Der Rechnungshof hatte unter 56 Aufträgen nur einen einzigen gefunden, der im Wege eines offenen Verfahrens vergeben worden war. in 34 Fällen wurde nur ein Angebot eingeholt. Als Beispiel nennt der Rechnungshof eine Jugendveranstaltung mit Anmeldeverfahren, Online-Gewinnspiel und Facebook-Seite. Diese Leistungen habe nur eine einzige Firma erbringen können, behauptet das Ministerium. Ähnliches galt angeblich für die Weiterbildung von Fahrlehrern. Das Beratungsinteresse war zum Teil sehr schillernd. So wollte die Führungsakademie der Bundeswehr von Externen untersucht haben, ob Microsoft Office 365 einen Mehrwert für ihr Wissensmanagement bringt. Und ohne externe Hilfe sah sich die Bundeswehr auch nicht in der Lage, Möbel für die Attraktivitätssteigerung der Bundeswehr zu analysieren. Dafür heuerte die Bundeswehr einen „Möbelsachverständigen“ an.

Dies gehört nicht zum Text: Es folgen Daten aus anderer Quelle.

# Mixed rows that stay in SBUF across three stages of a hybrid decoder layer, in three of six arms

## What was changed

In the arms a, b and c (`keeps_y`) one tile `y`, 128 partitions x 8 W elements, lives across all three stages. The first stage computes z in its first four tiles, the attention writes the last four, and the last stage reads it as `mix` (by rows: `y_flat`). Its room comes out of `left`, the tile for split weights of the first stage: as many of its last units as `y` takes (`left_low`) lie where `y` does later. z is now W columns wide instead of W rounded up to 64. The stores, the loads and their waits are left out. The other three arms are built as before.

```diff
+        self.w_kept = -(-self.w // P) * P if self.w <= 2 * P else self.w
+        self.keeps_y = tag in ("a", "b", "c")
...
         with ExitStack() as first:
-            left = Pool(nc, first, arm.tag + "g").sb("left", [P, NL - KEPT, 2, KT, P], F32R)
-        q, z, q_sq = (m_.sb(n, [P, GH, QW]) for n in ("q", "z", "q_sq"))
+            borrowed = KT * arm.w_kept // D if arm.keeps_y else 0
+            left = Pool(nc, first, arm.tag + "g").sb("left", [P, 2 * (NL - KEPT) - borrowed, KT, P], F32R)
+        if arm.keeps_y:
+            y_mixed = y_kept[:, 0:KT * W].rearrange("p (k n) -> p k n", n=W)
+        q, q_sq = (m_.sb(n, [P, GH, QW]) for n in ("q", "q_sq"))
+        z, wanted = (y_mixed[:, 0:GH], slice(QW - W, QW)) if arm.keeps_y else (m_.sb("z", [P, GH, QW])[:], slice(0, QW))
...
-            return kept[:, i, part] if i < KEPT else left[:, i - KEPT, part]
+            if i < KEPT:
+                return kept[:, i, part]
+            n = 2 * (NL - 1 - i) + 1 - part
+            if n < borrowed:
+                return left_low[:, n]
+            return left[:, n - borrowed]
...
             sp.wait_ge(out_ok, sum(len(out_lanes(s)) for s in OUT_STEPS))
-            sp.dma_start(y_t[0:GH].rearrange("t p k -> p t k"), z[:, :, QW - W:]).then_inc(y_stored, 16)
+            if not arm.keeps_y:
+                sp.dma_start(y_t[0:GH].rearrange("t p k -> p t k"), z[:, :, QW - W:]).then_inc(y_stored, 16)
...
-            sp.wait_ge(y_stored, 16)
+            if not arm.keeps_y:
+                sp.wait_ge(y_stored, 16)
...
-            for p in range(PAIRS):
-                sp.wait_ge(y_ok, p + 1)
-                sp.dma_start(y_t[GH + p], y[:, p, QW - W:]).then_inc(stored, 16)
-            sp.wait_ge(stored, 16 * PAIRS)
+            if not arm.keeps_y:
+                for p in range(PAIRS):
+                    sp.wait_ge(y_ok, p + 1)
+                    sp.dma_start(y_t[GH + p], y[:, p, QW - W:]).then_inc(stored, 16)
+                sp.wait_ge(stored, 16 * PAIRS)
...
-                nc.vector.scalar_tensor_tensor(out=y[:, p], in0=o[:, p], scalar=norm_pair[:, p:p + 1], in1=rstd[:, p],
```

Schwerwiegend ist auch die fehlende Übersicht des Ministeriums über seine Verträge. Der Haushaltsgesetzgeber verlangt stets einen exakten Überblick über den Einkauf von Berater-Knowhow. Das Verteidigungsministerium meldete sieben Aufträge mit einem Gesamtvolumen von 2,2 Millionen für das Jahr 2015, obwohl es tatsächlich 182 Verträge mit einem Volumen von hundert Millionen abschloss.

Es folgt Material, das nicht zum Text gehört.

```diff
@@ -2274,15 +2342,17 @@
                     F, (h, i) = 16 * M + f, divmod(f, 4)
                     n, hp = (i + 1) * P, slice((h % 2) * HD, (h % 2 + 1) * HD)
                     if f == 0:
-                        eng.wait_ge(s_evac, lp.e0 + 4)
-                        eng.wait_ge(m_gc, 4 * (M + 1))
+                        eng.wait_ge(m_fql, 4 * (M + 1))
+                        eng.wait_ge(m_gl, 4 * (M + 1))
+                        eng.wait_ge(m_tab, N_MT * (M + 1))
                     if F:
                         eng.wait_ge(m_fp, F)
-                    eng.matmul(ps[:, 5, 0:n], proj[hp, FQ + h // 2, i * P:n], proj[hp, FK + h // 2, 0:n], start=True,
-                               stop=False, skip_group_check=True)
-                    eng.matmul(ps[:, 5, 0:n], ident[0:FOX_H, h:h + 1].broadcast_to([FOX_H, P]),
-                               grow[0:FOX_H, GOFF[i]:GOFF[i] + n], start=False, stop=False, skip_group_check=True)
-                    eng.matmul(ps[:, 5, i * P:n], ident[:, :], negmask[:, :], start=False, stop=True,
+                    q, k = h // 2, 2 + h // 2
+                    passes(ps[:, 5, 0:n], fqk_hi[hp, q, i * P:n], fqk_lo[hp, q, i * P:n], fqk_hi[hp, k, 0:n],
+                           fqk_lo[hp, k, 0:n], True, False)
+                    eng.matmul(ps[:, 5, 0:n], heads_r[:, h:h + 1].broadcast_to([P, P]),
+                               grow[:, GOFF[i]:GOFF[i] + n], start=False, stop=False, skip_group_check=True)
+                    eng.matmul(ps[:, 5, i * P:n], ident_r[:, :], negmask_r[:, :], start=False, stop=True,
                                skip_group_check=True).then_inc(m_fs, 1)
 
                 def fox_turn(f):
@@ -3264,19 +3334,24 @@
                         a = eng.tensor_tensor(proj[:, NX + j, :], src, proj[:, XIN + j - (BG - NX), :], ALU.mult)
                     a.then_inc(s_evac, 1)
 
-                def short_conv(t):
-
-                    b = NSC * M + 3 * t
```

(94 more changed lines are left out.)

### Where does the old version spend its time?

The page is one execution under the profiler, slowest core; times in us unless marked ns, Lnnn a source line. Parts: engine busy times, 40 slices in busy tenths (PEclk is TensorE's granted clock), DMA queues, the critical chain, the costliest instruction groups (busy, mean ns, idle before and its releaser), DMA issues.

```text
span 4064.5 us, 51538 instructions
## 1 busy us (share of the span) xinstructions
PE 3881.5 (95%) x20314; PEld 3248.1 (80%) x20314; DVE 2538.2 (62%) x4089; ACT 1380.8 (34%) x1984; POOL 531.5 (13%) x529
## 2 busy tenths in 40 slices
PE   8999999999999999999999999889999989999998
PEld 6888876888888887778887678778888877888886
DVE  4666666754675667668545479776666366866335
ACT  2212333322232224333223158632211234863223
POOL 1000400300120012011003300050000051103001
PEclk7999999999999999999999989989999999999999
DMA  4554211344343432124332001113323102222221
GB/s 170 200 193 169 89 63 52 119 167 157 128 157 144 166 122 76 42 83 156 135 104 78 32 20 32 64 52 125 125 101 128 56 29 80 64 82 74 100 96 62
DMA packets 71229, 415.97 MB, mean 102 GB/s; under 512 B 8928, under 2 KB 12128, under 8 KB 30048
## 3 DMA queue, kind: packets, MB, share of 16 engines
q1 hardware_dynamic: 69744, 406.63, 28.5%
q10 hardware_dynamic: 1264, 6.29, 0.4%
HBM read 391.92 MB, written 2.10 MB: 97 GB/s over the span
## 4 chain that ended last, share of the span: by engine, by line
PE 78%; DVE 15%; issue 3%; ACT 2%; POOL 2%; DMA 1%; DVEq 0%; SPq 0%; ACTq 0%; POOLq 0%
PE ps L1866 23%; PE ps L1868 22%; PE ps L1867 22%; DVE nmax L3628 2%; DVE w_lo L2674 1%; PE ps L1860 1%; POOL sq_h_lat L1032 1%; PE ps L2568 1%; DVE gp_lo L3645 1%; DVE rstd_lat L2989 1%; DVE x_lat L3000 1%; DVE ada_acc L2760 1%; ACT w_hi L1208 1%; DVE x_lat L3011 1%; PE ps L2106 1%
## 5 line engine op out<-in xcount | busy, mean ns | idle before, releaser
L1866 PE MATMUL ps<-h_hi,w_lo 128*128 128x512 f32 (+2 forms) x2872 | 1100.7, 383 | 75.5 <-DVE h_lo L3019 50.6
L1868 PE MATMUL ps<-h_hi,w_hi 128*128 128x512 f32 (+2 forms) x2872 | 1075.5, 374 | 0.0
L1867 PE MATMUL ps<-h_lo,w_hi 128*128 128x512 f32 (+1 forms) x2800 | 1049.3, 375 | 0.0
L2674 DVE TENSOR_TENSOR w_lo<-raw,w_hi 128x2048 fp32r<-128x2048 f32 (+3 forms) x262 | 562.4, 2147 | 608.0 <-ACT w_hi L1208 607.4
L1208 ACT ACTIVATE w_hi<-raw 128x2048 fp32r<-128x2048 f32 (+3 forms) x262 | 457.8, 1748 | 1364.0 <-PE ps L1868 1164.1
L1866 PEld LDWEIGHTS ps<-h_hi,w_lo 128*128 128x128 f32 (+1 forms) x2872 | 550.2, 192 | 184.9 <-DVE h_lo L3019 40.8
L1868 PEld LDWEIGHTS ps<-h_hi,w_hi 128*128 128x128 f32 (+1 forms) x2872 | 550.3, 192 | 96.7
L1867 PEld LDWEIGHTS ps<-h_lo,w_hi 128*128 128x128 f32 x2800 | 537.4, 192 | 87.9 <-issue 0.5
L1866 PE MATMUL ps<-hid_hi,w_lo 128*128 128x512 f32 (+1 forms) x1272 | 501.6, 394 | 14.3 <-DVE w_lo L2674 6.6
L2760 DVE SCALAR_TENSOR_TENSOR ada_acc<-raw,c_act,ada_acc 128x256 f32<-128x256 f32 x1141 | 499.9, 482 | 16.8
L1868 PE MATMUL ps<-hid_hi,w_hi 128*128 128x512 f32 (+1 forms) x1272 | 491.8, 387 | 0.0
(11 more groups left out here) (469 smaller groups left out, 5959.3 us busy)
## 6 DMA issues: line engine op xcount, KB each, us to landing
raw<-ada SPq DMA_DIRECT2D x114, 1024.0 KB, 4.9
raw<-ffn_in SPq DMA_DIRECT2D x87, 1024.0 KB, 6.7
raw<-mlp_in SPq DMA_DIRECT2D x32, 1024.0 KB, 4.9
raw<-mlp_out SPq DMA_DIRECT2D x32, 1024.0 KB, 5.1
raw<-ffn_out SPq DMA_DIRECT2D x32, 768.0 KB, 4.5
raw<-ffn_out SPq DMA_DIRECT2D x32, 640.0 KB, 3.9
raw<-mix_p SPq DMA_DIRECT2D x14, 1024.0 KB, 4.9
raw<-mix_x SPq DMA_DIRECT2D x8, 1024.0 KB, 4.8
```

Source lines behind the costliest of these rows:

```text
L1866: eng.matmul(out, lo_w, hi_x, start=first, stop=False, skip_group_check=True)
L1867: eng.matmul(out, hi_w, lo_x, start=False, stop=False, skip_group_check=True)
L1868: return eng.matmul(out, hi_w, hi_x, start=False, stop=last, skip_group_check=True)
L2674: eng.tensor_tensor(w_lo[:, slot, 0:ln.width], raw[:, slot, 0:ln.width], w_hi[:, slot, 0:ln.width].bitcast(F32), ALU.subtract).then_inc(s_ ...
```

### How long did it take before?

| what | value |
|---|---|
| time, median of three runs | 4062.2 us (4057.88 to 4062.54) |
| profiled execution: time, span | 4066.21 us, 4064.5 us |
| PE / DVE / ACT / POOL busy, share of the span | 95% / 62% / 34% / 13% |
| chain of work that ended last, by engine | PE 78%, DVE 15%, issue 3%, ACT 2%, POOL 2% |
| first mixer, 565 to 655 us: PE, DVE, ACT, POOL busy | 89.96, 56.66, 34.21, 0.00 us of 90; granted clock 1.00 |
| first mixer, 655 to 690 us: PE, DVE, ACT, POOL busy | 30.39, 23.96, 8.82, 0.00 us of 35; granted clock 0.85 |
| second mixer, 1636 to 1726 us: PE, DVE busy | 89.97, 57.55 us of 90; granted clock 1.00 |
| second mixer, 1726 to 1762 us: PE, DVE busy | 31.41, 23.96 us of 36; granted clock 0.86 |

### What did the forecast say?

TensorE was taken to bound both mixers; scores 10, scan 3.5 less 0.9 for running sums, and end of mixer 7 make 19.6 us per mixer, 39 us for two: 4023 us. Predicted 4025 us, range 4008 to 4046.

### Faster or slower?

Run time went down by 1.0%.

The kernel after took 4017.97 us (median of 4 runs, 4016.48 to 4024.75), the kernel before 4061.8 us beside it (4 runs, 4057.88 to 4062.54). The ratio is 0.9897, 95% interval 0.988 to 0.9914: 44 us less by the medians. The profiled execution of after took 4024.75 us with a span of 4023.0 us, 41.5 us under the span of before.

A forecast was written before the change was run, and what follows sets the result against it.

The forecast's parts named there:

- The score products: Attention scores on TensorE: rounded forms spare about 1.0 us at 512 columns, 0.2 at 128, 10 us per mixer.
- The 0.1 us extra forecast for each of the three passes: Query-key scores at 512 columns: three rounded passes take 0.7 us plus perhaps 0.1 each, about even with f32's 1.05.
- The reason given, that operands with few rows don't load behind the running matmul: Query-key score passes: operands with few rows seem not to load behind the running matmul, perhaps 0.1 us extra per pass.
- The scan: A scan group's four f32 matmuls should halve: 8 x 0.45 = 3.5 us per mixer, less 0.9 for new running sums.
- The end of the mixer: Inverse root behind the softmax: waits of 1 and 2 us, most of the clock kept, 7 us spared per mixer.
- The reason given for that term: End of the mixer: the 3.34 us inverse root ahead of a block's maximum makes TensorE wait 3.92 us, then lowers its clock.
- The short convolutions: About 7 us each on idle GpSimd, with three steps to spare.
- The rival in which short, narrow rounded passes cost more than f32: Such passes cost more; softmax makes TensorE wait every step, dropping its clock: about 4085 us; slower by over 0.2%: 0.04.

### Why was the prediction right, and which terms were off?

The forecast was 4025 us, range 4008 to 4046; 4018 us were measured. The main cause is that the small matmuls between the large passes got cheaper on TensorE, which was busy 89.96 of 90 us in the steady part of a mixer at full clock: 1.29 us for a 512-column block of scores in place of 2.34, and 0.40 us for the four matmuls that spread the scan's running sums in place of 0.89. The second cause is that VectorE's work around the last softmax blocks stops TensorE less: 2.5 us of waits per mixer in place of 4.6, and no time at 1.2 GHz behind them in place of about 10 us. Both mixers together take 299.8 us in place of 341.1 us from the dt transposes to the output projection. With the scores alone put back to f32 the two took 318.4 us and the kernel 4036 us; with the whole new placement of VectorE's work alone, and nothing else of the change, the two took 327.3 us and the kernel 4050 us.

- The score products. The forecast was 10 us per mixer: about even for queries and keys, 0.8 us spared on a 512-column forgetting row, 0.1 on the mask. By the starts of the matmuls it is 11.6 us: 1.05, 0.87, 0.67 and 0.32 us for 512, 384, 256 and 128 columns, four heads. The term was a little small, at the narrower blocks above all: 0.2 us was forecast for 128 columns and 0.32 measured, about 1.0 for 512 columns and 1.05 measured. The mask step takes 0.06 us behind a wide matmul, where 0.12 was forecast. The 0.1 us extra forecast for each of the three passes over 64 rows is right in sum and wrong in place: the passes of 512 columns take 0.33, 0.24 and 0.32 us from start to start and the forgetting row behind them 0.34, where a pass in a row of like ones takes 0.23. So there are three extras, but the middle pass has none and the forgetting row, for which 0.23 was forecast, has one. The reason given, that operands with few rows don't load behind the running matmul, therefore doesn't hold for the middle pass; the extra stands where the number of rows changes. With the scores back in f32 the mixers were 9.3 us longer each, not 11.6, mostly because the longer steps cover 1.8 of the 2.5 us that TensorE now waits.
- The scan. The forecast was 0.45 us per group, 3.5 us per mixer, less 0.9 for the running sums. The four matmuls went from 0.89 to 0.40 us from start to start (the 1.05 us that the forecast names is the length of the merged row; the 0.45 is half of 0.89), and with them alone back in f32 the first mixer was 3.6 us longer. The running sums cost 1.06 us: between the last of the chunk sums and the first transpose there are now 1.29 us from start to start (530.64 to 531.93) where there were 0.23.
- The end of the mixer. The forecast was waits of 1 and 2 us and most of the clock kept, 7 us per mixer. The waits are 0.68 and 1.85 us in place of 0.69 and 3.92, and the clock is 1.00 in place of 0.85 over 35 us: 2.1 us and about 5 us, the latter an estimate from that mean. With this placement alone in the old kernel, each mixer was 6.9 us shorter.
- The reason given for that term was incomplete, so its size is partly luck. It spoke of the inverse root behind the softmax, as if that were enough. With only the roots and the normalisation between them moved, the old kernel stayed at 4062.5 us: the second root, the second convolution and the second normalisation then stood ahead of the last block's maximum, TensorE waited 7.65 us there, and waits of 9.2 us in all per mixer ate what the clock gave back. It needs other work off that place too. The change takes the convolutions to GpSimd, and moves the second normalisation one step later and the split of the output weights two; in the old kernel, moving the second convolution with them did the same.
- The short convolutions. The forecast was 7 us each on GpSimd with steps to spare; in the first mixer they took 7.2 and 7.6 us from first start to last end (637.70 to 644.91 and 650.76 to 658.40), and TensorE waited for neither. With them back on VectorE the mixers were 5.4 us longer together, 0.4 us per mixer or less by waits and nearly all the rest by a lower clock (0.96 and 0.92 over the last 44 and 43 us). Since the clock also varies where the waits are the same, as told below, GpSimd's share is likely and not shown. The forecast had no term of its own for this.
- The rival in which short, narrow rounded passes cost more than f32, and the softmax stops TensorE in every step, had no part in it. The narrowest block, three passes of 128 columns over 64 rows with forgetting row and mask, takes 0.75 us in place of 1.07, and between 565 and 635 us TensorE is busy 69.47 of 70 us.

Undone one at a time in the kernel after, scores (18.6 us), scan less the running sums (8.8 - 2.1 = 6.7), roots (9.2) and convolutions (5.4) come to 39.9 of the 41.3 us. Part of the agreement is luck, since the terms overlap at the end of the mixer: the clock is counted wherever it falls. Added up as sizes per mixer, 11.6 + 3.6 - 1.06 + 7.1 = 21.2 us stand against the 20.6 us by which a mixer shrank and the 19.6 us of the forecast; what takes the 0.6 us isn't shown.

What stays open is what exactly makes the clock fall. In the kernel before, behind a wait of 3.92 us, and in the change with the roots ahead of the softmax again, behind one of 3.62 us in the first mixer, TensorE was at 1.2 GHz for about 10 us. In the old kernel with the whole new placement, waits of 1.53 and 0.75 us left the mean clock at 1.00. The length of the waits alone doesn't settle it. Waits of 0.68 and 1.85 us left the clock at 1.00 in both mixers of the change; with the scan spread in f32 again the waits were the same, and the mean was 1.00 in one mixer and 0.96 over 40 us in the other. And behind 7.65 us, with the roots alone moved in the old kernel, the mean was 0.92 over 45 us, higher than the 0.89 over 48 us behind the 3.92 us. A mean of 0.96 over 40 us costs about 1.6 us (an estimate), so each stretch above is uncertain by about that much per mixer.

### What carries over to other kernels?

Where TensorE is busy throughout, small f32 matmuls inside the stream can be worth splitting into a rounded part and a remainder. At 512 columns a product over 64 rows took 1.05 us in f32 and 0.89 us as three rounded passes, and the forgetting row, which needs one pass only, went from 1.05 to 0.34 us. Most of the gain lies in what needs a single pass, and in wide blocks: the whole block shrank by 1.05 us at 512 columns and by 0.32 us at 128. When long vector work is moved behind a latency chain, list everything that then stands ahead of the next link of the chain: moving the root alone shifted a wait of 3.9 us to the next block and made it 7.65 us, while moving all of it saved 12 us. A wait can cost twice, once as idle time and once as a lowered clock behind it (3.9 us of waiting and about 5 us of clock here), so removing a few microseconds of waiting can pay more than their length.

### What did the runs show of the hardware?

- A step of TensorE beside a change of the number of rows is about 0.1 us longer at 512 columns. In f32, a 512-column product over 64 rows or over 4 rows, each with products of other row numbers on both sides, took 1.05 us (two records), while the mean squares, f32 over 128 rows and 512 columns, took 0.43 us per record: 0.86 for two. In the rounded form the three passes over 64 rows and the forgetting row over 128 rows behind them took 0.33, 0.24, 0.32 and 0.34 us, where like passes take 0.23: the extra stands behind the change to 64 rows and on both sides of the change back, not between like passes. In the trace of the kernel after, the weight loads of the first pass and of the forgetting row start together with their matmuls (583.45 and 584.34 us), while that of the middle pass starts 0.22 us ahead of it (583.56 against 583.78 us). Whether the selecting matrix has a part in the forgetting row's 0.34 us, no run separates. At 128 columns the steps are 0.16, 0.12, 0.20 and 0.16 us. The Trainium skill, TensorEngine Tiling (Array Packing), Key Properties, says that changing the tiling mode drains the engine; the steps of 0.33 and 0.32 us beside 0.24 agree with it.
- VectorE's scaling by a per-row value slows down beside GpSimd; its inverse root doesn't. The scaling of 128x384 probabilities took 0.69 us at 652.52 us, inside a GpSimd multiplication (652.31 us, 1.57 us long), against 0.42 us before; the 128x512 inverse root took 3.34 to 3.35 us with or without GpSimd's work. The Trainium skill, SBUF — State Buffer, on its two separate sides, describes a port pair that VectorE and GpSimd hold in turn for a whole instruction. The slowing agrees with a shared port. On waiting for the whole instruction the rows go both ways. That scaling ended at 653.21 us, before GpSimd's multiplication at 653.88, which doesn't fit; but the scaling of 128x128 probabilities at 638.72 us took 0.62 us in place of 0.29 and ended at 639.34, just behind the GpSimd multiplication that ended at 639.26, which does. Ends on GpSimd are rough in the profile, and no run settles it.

Noch krasser ist das Verhältnis laut Rechnungshof für das folgende Jahr: „Für das Jahr 2016 stehen sechs gemeldete externe Beratungsaufträge über insgesamt 2,9 Millionen Euro abgeschlossenen 193 Verträgen mit einem Gesamtvolumen von 150 Millionen Euro gegenüber.“ Das Argument des Ministeriums, das eine seien Beratungs-, das andere auch Unterstützungsverträge, lässt der Rechnungshof nicht gelten. Er weist nach, dass die Unterlagen in den Stichproben selbst das Wort „Beratung“ als Auftragszweck enthalten.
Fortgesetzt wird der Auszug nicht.